The IVT generalizes to higher dimensions in various ways:

Borsuk--Ulam theorem (dimension 1): For every continuous $f: S^1 \to \mathbb{R}$ , there exist antipodal points $x, -x \in S^1$ with $f(x) = f(-x)$ . This follows from the IVT applied to $g(x) = f(x) - f(-x)$ .
Bolzano's theorem: If $f: \mathbb{R}^n \to \mathbb{R}$ is continuous on a connected domain $D$ and takes both positive and negative values, then $f$ vanishes somewhere on $D$ .

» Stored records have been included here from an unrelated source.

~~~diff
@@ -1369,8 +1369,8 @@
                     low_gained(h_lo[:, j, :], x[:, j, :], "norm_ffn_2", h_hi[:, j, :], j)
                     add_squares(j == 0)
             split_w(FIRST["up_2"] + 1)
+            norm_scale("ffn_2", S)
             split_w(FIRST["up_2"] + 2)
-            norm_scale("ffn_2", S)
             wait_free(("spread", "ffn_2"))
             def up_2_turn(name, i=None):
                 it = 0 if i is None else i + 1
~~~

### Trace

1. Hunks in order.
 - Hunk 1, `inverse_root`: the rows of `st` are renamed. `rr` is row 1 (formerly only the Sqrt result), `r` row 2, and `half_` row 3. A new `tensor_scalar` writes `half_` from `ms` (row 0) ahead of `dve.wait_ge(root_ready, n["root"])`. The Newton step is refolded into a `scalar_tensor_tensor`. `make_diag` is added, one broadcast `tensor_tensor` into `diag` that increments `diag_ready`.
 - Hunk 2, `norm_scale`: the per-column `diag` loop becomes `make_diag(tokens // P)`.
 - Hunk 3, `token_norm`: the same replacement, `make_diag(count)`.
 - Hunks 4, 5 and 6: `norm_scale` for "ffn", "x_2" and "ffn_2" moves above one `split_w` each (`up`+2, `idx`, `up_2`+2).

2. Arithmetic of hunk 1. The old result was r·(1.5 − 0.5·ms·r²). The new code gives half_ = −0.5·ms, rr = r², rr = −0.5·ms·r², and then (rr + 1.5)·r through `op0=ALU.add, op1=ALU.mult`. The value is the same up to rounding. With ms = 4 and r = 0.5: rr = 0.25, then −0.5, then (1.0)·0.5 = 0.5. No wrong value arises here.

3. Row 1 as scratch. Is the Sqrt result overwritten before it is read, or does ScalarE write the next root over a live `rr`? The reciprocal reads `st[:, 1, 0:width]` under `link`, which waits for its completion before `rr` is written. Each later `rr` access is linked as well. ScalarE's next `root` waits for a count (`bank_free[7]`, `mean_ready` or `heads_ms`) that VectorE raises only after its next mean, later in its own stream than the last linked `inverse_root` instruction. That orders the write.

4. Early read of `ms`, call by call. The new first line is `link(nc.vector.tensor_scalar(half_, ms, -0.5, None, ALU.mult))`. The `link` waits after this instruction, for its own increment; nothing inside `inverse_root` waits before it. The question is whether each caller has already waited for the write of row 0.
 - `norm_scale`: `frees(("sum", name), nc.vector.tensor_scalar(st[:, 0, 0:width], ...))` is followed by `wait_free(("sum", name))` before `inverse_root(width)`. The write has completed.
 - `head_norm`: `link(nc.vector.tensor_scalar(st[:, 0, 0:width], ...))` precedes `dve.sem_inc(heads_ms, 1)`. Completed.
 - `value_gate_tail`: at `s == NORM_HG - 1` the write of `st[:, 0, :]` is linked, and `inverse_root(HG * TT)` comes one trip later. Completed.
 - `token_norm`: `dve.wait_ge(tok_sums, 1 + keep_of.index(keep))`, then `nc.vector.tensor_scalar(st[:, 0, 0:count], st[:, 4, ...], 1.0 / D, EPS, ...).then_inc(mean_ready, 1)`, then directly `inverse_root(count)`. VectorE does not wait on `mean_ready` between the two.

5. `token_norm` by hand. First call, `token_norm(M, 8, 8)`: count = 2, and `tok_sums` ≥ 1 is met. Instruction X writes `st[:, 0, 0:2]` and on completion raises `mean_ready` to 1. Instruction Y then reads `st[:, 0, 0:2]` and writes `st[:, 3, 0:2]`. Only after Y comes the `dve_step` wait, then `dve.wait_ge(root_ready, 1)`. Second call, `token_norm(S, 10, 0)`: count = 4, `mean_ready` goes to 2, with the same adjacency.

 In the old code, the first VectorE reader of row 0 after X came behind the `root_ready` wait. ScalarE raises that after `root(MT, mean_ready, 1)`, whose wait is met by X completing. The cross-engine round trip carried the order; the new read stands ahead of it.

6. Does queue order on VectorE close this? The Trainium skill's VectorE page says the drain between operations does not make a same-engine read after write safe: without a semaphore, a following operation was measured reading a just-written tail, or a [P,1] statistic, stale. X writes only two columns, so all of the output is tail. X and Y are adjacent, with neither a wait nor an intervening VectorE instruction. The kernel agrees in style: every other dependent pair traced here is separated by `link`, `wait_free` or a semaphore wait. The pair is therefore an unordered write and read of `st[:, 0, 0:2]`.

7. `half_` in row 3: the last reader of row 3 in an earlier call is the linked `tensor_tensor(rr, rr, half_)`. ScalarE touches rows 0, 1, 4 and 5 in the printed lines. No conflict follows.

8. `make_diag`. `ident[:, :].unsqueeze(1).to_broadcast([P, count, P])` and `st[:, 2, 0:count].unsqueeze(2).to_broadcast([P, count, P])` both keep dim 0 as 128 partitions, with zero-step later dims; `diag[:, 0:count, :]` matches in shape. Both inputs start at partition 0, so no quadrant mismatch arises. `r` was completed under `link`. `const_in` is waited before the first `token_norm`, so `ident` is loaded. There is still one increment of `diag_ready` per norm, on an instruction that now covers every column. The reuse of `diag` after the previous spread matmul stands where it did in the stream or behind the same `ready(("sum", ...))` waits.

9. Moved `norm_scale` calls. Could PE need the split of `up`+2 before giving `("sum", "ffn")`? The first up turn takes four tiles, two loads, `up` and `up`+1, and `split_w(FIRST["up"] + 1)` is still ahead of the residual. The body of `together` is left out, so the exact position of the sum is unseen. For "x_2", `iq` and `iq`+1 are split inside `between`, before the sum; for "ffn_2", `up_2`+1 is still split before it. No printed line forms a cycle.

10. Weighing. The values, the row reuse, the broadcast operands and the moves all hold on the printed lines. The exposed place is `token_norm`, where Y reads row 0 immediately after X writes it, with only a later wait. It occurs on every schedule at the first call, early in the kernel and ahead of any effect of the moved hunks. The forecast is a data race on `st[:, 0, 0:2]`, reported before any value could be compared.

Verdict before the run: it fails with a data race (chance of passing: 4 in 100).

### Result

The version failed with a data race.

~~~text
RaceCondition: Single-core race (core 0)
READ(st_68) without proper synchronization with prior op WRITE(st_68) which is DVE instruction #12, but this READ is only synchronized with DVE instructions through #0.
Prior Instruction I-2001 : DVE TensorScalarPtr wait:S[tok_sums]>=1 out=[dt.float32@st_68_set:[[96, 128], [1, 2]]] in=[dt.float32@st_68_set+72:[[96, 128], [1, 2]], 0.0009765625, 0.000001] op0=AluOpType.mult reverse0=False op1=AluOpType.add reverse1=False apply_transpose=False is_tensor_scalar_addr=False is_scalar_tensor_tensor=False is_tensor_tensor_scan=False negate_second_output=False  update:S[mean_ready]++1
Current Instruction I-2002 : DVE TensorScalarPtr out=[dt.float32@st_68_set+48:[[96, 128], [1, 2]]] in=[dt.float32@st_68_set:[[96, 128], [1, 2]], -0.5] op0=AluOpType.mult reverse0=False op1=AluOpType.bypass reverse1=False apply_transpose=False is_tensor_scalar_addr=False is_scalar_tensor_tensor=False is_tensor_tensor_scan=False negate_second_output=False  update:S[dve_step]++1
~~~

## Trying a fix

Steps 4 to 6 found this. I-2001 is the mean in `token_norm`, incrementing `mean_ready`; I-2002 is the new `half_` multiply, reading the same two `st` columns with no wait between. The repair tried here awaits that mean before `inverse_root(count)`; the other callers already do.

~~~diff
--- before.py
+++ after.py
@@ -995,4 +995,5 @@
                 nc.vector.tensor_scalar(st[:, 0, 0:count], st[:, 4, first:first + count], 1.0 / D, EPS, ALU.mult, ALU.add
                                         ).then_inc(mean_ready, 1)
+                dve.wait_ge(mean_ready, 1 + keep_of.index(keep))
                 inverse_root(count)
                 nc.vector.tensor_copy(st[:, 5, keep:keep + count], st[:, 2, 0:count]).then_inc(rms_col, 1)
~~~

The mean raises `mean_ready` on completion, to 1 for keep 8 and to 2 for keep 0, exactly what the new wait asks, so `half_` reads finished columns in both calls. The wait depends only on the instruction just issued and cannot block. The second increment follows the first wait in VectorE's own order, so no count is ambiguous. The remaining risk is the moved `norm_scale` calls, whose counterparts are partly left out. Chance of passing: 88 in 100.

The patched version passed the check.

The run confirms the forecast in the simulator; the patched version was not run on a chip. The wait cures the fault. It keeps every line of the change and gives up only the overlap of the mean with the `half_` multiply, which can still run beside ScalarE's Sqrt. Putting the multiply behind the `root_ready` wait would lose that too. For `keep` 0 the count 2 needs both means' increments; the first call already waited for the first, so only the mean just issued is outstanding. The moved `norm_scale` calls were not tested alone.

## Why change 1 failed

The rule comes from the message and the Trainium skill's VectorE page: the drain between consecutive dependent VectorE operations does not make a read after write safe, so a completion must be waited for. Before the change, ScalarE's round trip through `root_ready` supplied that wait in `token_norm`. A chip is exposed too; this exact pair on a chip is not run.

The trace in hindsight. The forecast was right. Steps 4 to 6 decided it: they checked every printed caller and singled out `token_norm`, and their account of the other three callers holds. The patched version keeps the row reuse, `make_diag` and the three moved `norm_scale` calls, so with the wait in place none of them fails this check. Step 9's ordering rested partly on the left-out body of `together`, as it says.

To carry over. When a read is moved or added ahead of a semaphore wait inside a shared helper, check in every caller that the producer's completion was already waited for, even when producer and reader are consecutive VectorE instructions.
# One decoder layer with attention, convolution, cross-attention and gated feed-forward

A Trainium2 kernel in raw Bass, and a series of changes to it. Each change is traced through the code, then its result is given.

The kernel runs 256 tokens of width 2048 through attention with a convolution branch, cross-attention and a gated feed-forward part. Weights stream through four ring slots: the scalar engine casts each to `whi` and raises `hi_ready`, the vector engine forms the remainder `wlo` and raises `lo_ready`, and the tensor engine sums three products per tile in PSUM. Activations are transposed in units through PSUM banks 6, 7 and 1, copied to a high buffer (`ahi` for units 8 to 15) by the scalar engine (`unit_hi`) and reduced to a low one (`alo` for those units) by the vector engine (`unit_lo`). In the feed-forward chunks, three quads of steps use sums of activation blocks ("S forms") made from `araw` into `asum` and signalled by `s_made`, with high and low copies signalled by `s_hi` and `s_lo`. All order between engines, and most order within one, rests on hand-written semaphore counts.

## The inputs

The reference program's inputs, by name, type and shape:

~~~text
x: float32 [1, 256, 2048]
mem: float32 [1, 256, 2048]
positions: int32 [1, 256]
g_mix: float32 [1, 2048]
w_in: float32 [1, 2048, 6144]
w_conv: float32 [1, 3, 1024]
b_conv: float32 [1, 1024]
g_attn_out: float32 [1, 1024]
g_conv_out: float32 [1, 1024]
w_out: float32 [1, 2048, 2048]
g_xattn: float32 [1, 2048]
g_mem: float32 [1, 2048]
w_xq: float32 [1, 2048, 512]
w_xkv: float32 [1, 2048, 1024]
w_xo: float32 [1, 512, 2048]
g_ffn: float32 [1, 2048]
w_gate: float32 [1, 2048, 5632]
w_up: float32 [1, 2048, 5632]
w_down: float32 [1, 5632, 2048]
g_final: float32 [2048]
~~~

Connected Subsets of Ordered Spaces

Theorem4.12Connected Subsets of Linear Continua

Let $L$ be a linear continuum (a totally ordered set with the least upper bound property in which every pair of points has a point strictly between them). Then every interval in $L$ is connected, and the connected subsets of $L$ are exactly the intervals.

Proof

Let $[a, b] \subseteq L$ and suppose $[a, b] = A \cup B$ is a separation with $a \in A$ . Let $c = \sup(A \cap [a, b])$ . Since $A$ is closed in $[a, b]$ (complement of the open set $B$ ), $c \in A$ . Since $A$ is open in $[a, b]$ and $c \neq b$ (otherwise $b \in A \cap B$ ), there exists $\epsilon$ with $(c, c + \epsilon) \cap [a, b] \subseteq A$ . But this contradicts $c = \sup(A \cap [a, b])$ . So no separation exists.

Conversely, if $S \subseteq L$ is not an interval, there exist $a, b \in S$ and $c \notin S$ with $a < c < b$ . Then $S = (S \cap (-\infty, c)) \cup (S \cap (c, \infty))$ is a separation.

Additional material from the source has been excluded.